Speaking of the Super Bowl, Sting’s last appearance in North Texas came two years ago at the ill-fated Kaaboo spectacle in AT&T Stadium. This performance, like the one before it, is strictly a paycheck gig - who can begrudge a bajillionaire a few more dollars? - but one attended to with verve, good humor, and enough familiar material to send the ceaselessly gabby crowd into ecstatic cheers and awkward dancing more than once.
Theoretically, Sting is touring behind his latest album, My Songs, a collection of what he describes as “reconstructed” versions of past hits - whatever adjustments he’s made weren’t always readily apparent Tuesday - as well as The Bridge, which he just released in mid-November. He pulled two songs from that album Tuesday (“Rushing Water” and “If It’s Love”), neither of which lingered beyond the final notes fading out.
Sting himself seemed downright chatty throughout, reminiscing about his past trips to Dallas (“I’ve been coming here since 1979; I’ve probably played here 25 times,” he remarked at one point) or pondering what constitutes a hit (an anecdote about lying in bed in a London hotel room in the late ‘70s, only to hear a window cleaner outside, “Whistling my fucking song - that’s a hit!”).
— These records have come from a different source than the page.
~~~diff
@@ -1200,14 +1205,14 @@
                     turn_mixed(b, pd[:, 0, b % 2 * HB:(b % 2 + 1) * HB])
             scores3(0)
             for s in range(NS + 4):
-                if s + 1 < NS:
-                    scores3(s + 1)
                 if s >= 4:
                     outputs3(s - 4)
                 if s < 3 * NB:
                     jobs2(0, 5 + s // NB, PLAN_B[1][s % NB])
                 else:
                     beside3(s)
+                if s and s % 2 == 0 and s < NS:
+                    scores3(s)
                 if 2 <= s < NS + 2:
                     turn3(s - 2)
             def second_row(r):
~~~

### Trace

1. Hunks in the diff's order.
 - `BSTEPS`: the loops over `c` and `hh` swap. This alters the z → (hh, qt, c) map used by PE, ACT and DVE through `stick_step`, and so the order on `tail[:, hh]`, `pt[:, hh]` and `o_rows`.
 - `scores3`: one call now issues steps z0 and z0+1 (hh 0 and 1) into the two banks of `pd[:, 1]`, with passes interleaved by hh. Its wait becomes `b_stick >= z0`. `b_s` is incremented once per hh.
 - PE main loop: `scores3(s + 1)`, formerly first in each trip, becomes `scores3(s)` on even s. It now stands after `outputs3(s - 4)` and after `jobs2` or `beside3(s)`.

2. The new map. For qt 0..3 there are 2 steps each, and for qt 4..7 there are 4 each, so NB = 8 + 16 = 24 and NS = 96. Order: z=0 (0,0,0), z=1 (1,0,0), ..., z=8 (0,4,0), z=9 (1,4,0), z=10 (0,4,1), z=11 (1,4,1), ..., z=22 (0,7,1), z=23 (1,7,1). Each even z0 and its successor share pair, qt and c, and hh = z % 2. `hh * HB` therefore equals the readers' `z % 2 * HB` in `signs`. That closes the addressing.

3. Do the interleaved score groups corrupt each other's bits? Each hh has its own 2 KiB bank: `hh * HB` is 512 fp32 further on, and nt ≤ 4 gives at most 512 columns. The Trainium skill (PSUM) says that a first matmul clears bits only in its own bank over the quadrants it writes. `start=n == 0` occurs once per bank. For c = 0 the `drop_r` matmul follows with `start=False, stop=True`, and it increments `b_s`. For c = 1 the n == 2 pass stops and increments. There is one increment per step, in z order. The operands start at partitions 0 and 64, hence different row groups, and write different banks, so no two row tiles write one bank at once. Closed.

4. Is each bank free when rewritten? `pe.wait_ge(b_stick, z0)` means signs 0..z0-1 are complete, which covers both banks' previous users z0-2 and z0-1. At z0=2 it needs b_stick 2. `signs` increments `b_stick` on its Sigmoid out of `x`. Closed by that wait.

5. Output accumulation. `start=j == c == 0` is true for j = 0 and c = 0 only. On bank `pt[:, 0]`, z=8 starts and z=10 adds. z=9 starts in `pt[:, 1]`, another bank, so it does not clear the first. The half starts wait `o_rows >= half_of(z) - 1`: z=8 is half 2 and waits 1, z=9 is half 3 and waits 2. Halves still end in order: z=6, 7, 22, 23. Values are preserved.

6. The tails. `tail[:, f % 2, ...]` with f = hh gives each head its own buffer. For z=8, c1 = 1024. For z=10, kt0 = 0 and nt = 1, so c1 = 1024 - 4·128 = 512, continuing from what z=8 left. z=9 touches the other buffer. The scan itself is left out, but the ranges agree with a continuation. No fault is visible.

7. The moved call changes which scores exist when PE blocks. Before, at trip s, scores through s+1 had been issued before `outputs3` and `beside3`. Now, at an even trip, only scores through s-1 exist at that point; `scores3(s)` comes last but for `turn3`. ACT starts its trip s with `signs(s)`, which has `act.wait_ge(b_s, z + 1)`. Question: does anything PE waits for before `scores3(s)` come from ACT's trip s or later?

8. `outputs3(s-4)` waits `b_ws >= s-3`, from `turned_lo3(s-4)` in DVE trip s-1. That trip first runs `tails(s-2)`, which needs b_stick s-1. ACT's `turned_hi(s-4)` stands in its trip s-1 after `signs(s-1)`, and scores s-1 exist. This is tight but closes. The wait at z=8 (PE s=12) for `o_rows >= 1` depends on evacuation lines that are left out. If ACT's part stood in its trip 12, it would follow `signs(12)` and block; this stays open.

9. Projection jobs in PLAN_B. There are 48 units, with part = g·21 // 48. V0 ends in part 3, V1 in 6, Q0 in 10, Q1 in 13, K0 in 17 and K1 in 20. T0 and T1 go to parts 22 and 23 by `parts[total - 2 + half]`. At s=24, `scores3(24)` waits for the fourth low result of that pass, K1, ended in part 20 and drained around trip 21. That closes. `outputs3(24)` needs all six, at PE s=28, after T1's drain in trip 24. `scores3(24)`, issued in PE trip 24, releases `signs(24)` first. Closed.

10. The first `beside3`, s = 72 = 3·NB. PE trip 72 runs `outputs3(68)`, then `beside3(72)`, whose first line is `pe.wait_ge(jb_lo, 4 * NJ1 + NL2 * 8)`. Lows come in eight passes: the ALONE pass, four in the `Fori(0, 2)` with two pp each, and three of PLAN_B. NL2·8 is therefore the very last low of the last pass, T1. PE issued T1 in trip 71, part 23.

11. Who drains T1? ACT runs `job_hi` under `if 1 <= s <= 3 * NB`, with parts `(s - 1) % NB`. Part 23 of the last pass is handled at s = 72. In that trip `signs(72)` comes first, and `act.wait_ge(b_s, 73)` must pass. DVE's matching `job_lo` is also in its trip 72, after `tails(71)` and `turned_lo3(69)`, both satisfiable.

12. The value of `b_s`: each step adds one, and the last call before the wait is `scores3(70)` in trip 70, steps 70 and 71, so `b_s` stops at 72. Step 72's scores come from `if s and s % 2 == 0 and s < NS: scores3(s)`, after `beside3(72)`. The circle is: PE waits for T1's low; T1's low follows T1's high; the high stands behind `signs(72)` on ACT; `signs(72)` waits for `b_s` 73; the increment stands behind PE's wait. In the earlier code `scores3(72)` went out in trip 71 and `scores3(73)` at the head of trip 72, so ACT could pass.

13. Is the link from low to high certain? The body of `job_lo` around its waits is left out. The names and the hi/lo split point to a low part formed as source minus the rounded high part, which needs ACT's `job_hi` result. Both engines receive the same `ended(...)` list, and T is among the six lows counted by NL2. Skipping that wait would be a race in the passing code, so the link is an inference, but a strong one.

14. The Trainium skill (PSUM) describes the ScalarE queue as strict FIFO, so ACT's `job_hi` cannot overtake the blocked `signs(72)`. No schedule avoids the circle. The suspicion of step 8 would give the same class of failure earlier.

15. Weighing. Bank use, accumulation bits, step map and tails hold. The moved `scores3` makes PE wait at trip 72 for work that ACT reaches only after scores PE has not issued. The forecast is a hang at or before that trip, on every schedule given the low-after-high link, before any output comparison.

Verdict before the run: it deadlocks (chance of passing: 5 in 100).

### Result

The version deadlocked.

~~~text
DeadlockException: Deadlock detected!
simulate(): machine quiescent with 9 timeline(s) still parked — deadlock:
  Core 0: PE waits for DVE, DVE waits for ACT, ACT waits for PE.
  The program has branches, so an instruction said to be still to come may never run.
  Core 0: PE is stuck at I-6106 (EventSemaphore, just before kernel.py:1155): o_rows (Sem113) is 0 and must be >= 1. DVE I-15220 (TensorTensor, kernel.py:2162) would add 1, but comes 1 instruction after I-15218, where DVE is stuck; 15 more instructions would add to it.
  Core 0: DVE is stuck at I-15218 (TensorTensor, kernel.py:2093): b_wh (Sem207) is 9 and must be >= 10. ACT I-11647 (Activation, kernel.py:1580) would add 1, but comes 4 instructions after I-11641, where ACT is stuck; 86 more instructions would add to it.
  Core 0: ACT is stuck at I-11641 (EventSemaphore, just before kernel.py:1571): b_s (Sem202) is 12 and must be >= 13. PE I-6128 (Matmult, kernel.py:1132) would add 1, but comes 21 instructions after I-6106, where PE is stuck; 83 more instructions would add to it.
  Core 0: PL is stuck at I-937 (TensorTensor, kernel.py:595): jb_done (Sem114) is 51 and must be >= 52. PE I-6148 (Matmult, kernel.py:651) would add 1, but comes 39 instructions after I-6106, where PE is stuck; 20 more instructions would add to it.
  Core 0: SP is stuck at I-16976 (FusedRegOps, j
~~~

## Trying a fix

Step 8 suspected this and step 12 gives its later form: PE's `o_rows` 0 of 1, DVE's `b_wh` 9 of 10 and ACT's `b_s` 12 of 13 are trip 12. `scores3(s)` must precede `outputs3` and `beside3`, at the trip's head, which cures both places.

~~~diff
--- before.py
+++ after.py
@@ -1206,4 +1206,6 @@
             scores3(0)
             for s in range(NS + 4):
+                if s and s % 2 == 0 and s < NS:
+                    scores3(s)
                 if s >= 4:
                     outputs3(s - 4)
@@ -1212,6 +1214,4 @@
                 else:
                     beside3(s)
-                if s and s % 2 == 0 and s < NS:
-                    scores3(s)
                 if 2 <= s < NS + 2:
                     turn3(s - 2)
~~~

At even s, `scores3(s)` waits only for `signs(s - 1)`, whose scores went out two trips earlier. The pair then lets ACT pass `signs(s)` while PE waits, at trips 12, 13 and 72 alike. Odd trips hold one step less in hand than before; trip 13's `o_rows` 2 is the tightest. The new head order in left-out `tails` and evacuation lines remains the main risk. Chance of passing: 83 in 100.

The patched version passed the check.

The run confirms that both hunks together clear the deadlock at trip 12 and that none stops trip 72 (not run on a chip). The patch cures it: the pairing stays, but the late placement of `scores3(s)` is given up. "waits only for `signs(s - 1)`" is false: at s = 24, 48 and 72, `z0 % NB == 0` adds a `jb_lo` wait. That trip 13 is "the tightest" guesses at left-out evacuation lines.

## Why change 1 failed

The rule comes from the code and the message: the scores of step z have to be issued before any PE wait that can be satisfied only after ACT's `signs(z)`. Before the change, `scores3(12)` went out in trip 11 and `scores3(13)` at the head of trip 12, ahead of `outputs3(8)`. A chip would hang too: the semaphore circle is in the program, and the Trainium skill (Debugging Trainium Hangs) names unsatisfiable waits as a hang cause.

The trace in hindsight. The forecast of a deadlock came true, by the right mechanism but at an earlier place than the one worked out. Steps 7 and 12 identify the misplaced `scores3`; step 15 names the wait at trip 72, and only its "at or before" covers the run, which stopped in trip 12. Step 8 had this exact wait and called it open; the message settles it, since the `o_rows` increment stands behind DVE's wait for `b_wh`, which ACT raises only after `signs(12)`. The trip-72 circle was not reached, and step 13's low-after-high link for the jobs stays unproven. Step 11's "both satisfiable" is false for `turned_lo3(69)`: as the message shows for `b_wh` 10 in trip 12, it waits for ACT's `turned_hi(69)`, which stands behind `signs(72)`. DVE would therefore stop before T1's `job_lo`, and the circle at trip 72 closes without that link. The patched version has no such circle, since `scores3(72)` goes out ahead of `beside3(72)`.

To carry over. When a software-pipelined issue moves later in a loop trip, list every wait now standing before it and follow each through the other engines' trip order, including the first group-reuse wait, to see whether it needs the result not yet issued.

Kicking off with “Message in a Bottle,” Sting reeled off most of the expected back catalog, with one classic tumbling into another (“Walking on the Moon” still bangs). While the setlist was stacked with beloved songs, the 70-year-old singer-songwriter did as most artists of his stature tend to do once they’ve reached a certain phase in their careers, serving it up with slight flourishes or with unexpected, contemporary tweaks.
While the melodies were mostly rendered faithfully, Sting would occasionally slow them slightly (as during “Fields of Gold,” an already stately ballad), or add interpolations (a snippet of Juice WRLD’s “Lucid Dreams” made a cameo during “Shape of My Heart,” closing the loop that began with the late rapper sampling the ‘90s hit).
Still, the moments of genuine surprise and delight were few, which is precisely what The Echo Lounge & Music Hall wanted. A high-gloss evening of familiar songs, delivered to a crowd often more fascinated with documenting the night than experiencing it, performed by an artist who could - and let’s face it, there’s likely a chance he has - do this sort of exclusive gig in his sleep.